Task instructions » What is the number of lines in the data below that hold the word "first"? Give nothing beyond that number.

Source material »
:::

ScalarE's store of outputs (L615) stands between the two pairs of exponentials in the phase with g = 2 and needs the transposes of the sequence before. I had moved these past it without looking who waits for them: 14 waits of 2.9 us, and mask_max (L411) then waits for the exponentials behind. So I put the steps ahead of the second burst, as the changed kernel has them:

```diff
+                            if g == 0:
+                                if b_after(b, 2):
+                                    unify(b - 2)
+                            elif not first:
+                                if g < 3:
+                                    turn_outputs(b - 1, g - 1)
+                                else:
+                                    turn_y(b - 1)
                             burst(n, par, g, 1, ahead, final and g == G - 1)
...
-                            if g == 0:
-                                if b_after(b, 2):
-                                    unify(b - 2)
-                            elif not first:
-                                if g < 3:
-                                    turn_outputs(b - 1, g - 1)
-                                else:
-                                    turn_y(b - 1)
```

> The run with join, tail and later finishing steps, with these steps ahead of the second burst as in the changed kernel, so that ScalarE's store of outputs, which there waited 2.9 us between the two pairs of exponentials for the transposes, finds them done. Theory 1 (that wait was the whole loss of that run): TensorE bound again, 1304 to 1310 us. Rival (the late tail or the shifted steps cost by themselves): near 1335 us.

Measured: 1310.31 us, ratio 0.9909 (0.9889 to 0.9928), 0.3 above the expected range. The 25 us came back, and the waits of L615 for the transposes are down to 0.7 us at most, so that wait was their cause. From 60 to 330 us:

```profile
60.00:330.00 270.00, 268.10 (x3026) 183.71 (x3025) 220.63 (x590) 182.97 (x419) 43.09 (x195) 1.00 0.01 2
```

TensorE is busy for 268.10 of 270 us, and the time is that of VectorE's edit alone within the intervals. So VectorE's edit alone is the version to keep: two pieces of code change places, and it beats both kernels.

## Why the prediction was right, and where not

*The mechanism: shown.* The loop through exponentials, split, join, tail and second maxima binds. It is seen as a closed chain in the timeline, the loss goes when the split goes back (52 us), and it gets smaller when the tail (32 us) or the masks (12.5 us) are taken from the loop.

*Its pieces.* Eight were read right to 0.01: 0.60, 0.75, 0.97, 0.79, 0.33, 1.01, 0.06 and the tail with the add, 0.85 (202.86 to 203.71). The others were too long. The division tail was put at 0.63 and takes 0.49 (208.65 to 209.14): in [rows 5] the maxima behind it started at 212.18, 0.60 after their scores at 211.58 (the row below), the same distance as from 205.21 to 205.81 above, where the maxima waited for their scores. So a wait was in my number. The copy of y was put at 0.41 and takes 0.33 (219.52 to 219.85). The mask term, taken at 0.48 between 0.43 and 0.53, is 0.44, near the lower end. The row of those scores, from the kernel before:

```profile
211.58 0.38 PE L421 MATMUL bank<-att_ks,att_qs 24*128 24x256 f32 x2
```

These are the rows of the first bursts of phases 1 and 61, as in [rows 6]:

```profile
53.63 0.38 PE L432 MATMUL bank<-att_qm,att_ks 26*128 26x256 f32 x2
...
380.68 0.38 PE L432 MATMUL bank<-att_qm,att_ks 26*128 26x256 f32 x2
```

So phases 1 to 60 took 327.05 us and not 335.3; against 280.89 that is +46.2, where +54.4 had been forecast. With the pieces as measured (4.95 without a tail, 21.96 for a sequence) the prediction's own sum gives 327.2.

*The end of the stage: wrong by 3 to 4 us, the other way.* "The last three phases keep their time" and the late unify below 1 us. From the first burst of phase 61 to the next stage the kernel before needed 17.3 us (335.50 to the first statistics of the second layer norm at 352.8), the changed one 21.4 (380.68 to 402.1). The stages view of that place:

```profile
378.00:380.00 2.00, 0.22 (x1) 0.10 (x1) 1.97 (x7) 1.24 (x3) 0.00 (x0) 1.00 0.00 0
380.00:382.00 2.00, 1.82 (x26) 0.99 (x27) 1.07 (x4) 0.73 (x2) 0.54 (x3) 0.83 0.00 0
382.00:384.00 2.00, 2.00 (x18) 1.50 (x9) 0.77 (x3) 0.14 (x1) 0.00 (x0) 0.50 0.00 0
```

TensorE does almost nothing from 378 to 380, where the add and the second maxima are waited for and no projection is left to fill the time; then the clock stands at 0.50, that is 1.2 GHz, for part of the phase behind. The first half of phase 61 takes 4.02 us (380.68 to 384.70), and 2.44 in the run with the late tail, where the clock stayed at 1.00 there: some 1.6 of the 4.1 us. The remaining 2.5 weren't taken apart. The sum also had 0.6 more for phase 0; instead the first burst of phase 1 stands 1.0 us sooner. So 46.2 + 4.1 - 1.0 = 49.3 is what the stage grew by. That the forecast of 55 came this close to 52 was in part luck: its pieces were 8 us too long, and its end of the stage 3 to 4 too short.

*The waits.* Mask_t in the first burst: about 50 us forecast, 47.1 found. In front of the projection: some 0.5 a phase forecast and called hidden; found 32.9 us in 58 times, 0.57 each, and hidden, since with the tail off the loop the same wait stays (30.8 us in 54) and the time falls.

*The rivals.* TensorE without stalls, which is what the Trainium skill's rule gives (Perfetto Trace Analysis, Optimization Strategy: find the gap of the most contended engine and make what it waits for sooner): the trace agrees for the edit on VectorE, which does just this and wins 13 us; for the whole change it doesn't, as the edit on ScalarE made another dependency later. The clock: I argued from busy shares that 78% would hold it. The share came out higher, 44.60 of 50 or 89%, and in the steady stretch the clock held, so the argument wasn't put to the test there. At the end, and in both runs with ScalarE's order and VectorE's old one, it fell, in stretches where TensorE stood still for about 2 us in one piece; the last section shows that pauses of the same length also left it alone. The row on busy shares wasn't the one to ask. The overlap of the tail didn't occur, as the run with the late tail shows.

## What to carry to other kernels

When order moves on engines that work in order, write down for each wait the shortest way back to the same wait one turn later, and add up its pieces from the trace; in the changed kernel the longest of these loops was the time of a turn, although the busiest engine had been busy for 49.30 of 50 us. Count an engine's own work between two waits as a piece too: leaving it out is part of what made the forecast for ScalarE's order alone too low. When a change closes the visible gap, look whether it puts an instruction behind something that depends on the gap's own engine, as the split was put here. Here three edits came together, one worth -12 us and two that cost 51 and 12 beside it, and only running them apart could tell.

:::

Task output » 6